Dataset entries:
◇ ◇ ◇

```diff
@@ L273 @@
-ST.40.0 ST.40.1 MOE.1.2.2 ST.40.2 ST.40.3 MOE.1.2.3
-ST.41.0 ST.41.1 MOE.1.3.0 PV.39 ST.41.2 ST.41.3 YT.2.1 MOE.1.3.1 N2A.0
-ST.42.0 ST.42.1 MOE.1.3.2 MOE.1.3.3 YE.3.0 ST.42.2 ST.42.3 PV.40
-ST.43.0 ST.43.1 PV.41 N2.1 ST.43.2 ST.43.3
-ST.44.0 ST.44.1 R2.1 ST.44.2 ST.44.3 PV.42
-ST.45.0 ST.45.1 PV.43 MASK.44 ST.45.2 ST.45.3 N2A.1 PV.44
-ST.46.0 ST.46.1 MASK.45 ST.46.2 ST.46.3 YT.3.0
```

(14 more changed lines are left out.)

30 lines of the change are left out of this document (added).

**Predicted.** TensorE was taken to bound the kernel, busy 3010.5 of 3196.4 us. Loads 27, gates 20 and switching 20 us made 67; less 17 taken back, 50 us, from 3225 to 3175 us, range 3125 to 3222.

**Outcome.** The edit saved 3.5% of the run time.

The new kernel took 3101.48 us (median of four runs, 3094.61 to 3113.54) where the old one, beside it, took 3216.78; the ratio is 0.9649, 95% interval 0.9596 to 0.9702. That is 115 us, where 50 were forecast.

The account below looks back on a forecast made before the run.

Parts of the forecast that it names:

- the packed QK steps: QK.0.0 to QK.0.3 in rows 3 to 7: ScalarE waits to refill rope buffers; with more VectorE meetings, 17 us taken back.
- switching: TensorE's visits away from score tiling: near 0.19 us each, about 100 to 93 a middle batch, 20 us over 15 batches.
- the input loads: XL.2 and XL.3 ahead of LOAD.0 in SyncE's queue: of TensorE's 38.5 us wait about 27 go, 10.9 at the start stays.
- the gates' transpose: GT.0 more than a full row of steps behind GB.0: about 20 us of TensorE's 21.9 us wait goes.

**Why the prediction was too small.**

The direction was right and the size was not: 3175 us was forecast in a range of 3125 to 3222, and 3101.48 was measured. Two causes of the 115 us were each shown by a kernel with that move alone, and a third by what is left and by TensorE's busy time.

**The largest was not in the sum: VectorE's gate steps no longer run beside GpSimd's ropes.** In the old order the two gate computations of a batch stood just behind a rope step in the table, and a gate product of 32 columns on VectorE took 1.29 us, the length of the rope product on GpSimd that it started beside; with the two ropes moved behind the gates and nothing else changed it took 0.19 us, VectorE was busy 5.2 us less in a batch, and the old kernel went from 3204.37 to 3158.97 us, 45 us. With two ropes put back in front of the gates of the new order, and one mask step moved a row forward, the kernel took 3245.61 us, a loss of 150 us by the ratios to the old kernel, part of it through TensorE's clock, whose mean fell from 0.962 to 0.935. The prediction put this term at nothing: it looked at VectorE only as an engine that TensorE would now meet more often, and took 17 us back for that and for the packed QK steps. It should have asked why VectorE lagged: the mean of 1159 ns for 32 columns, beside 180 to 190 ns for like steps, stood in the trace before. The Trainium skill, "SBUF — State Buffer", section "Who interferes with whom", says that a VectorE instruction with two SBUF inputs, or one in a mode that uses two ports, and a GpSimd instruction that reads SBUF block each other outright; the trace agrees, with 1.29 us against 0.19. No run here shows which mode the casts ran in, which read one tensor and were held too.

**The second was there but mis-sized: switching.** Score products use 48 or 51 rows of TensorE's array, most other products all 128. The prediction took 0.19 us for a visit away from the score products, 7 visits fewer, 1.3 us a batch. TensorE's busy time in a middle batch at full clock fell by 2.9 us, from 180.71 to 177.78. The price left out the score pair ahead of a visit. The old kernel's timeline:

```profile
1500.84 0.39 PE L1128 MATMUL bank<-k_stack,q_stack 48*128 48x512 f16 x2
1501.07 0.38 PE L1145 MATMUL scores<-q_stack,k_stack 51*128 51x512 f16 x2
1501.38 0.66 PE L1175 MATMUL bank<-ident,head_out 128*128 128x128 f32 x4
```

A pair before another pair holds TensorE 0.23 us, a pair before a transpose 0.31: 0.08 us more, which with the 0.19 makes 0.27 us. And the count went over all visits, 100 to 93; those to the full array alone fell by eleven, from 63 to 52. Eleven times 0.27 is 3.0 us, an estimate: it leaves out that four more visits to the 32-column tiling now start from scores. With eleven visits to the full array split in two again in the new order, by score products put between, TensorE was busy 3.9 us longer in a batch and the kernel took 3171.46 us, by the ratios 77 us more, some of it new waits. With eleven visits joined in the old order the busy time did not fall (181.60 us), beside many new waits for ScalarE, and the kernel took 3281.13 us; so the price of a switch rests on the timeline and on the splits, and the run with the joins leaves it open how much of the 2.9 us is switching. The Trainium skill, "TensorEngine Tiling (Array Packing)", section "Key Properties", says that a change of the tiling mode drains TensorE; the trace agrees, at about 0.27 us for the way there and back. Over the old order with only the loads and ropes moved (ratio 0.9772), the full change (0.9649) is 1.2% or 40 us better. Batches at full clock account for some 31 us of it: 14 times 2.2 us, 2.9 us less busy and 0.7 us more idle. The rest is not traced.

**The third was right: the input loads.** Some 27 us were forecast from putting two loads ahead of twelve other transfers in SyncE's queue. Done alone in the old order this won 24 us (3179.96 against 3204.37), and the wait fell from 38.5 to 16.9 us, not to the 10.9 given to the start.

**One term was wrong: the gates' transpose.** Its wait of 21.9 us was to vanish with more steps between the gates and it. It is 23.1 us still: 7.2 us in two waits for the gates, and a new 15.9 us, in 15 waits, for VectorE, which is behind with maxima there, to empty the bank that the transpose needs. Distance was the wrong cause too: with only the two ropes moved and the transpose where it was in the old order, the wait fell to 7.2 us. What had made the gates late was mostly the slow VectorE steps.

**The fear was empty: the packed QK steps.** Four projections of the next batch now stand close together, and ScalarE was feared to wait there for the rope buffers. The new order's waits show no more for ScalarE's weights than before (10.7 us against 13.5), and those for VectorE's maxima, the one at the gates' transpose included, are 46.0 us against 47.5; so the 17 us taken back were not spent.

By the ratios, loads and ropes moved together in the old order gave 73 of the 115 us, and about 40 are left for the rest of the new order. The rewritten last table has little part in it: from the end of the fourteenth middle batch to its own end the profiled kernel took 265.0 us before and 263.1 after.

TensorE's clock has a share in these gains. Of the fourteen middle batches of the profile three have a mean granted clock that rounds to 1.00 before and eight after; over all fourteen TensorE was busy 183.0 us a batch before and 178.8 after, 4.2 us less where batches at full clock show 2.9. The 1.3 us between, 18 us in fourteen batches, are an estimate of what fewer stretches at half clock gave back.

◇ ◇ ◇

WHAT YOU SHOULD DO: Could the data above be returned exactly as it stands?

SOLUTION FOR THIS EXERCISE:
```diff
@@ L273 @@
-ST.40.0 ST.40.1 MOE.1.2.2 ST.40.2 ST.40.3 MOE.1.2.3
-ST.41.0 ST.41.1 MOE.1.3.0 PV.39 ST.41.2 ST.41.3 YT.2.1 MOE.1.3.1 N2A.0
-ST.42.0 ST.42.1 MOE.1.3.2 MOE.1.3.3 YE.3.0 ST.42.2 ST.42.3 PV.40
-ST.43.0 ST.43.1 PV.41 N2.1 ST.43.2 ST.43.3
-ST.44.0 ST.44.1 R2.1 ST.44.2 ST.44.3 PV.42
-ST.45.0 ST.45.1 PV.43 MASK.44 ST.45.2 ST.45.3 N2A.1 PV.44
-ST.46.0 ST.46.1 MASK.45 ST.46.2 ST.46.3 YT.3.0
```

(14 more changed lines are left out.)

30 lines of the change are left out of this document (added).

**Predicted.** TensorE was taken to bound the kernel, busy 3010.5 of 3196.4 us. Loads 27, gates 20 and switching 20 us made 67; less 17 taken back, 50 us, from 3225 to 3175 us, range 3125 to 3222.

**Outcome.** The edit saved 3.5% of the run time.

The new kernel took 3101.48 us (median of four runs, 3094.61 to 3113.54) where the old one, beside it, took 3216.78; the ratio is 0.9649, 95% interval 0.9596 to 0.9702. That is 115 us, where 50 were forecast.

The account below looks back on a forecast made before the run.

Parts of the forecast that it names:

- the packed QK steps: QK.0.0 to QK.0.3 in rows 3 to 7: ScalarE waits to refill rope buffers; with more VectorE meetings, 17 us taken back.
- switching: TensorE's visits away from score tiling: near 0.19 us each, about 100 to 93 a middle batch, 20 us over 15 batches.
- the input loads: XL.2 and XL.3 ahead of LOAD.0 in SyncE's queue: of TensorE's 38.5 us wait about 27 go, 10.9 at the start stays.
- the gates' transpose: GT.0 more than a full row of steps behind GB.0: about 20 us of TensorE's 21.9 us wait goes.

**Why the prediction was too small.**

The direction was right and the size was not: 3175 us was forecast in a range of 3125 to 3222, and 3101.48 was measured. Two causes of the 115 us were each shown by a kernel with that move alone, and a third by what is left and by TensorE's busy time.

**The largest was not in the sum: VectorE's gate steps no longer run beside GpSimd's ropes.** In the old order the two gate computations of a batch stood just behind a rope step in the table, and a gate product of 32 columns on VectorE took 1.29 us, the length of the rope product on GpSimd that it started beside; with the two ropes moved behind the gates and nothing else changed it took 0.19 us, VectorE was busy 5.2 us less in a batch, and the old kernel went from 3204.37 to 3158.97 us, 45 us. With two ropes put back in front of the gates of the new order, and one mask step moved a row forward, the kernel took 3245.61 us, a loss of 150 us by the ratios to the old kernel, part of it through TensorE's clock, whose mean fell from 0.962 to 0.935. The prediction put this term at nothing: it looked at VectorE only as an engine that TensorE would now meet more often, and took 17 us back for that and for the packed QK steps. It should have asked why VectorE lagged: the mean of 1159 ns for 32 columns, beside 180 to 190 ns for like steps, stood in the trace before. The Trainium skill, "SBUF — State Buffer", section "Who interferes with whom", says that a VectorE instruction with two SBUF inputs, or one in a mode that uses two ports, and a GpSimd instruction that reads SBUF block each other outright; the trace agrees, with 1.29 us against 0.19. No run here shows which mode the casts ran in, which read one tensor and were held too.

**The second was there but mis-sized: switching.** Score products use 48 or 51 rows of TensorE's array, most other products all 128. The prediction took 0.19 us for a visit away from the score products, 7 visits fewer, 1.3 us a batch. TensorE's busy time in a middle batch at full clock fell by 2.9 us, from 180.71 to 177.78. The price left out the score pair ahead of a visit. The old kernel's timeline:

```profile
1500.84 0.39 PE L1128 MATMUL bank<-k_stack,q_stack 48*128 48x512 f16 x2
1501.07 0.38 PE L1145 MATMUL scores<-q_stack,k_stack 51*128 51x512 f16 x2
1501.38 0.66 PE L1175 MATMUL bank<-ident,head_out 128*128 128x128 f32 x4
```

A pair before another pair holds TensorE 0.23 us, a pair before a transpose 0.31: 0.08 us more, which with the 0.19 makes 0.27 us. And the count went over all visits, 100 to 93; those to the full array alone fell by eleven, from 63 to 52. Eleven times 0.27 is 3.0 us, an estimate: it leaves out that four more visits to the 32-column tiling now start from scores. With eleven visits to the full array split in two again in the new order, by score products put between, TensorE was busy 3.9 us longer in a batch and the kernel took 3171.46 us, by the ratios 77 us more, some of it new waits. With eleven visits joined in the old order the busy time did not fall (181.60 us), beside many new waits for ScalarE, and the kernel took 3281.13 us; so the price of a switch rests on the timeline and on the splits, and the run with the joins leaves it open how much of the 2.9 us is switching. The Trainium skill, "TensorEngine Tiling (Array Packing)", section "Key Properties", says that a change of the tiling mode drains TensorE; the trace agrees, at about 0.27 us for the way there and back. Over the old order with only the loads and ropes moved (ratio 0.9772), the full change (0.9649) is 1.2% or 40 us better. Batches at full clock account for some 31 us of it: 14 times 2.2 us, 2.9 us less busy and 0.7 us more idle. The rest is not traced.

**The third was right: the input loads.** Some 27 us were forecast from putting two loads ahead of twelve other transfers in SyncE's queue. Done alone in the old order this won 24 us (3179.96 against 3204.37), and the wait fell from 38.5 to 16.9 us, not to the 10.9 given to the start.

**One term was wrong: the gates' transpose.** Its wait of 21.9 us was to vanish with more steps between the gates and it. It is 23.1 us still: 7.2 us in two waits for the gates, and a new 15.9 us, in 15 waits, for VectorE, which is behind with maxima there, to empty the bank that the transpose needs. Distance was the wrong cause too: with only the two ropes moved and the transpose where it was in the old order, the wait fell to 7.2 us. What had made the gates late was mostly the slow VectorE steps.

**The fear was empty: the packed QK steps.** Four projections of the next batch now stand close together, and ScalarE was feared to wait there for the rope buffers. The new order's waits show no more for ScalarE's weights than before (10.7 us against 13.5), and those for VectorE's maxima, the one at the gates' transpose included, are 46.0 us against 47.5; so the 17 us taken back were not spent.

By the ratios, loads and ropes moved together in the old order gave 73 of the 115 us, and about 40 are left for the rest of the new order. The rewritten last table has little part in it: from the end of the fourteenth middle batch to its own end the profiled kernel took 265.0 us before and 263.1 after.

TensorE's clock has a share in these gains. Of the fourteen middle batches of the profile three have a mean granted clock that rounds to 1.00 before and eight after; over all fourteen TensorE was busy 183.0 us a batch before and 178.8 after, 4.2 us less where batches at full clock show 2.9. The 1.3 us between, 18 us in fourteen batches, are an estimate of what fewer stretches at half clock gave back.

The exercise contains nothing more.